A lonely postman learns that he’s about to die—and reflects on life as he bargains with a Hawaiian-shirt–wearing devil.
The 30-year-old first-person narrator in filmmaker/novelist Kawamura’s slim novel is, by his own admission, “boring…a monotone guy,” so unimaginative that, when he learns he has a brain tumor, the bucket list he writes down is dull enough that “even the cat looked disgusted with me.” Luckily—or maybe not—a friendly devil, dubbed Aloha, pops onto the scene, and he’s willing to make a deal: an extra day of life in exchange for being allowed to remove something pleasant from the world.

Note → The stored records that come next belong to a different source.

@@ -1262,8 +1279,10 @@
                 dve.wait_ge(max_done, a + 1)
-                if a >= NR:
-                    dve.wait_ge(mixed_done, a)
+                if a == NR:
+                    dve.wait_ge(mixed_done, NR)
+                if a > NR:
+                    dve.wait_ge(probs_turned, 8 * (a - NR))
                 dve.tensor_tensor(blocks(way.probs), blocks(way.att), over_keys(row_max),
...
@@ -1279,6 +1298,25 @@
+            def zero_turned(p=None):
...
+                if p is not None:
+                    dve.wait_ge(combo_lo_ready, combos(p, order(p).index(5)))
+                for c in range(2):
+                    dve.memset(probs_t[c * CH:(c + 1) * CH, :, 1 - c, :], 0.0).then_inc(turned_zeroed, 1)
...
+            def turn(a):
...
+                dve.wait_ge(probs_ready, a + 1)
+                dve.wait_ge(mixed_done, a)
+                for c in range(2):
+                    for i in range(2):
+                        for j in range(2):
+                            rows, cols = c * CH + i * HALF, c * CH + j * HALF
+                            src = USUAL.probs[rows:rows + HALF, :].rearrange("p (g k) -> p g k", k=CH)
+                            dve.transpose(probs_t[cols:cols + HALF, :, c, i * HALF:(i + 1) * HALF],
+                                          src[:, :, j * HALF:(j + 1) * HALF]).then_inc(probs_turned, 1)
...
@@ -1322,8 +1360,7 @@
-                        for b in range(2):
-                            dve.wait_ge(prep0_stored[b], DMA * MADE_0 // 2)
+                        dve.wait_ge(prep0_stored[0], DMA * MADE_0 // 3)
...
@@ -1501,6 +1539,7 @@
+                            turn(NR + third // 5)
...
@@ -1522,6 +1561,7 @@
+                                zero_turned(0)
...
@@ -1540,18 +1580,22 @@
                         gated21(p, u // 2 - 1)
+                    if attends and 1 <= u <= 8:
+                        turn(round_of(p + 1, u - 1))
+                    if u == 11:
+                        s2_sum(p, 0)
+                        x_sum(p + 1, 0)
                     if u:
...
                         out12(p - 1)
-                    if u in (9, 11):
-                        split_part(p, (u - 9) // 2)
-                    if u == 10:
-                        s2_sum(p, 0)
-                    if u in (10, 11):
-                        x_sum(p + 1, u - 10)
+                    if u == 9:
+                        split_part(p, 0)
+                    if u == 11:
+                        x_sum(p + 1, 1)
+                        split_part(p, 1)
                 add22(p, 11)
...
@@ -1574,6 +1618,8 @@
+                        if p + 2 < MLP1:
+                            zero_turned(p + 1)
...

The first thing excised is phones, which goes well enough. (The narrator is pleasantly surprised to find that “people seemed to have no problem finding something to fill up their free time.”) But deals with the devil do have a way of getting complicated. This leads to shallow musings (“Sometimes, when you rewatch a film after not having seen it for a long time, it makes a totally different impression on you than it did the first time you saw it. Of course, the movie hasn’t changed; it’s you who’s changed") written in prose so awkward, it’s possibly satire (“Tears dripped down onto the letter like warm, salty drops of rain”). Even the postman’s beloved cat, who gains the power of speech, ends up being prim and annoying. The narrator ponders feelings about a lost love, his late mother, and his estranged father in a way that some readers might find moving at times. But for many, whatever made this book a bestseller in Japan is going to be lost in translation.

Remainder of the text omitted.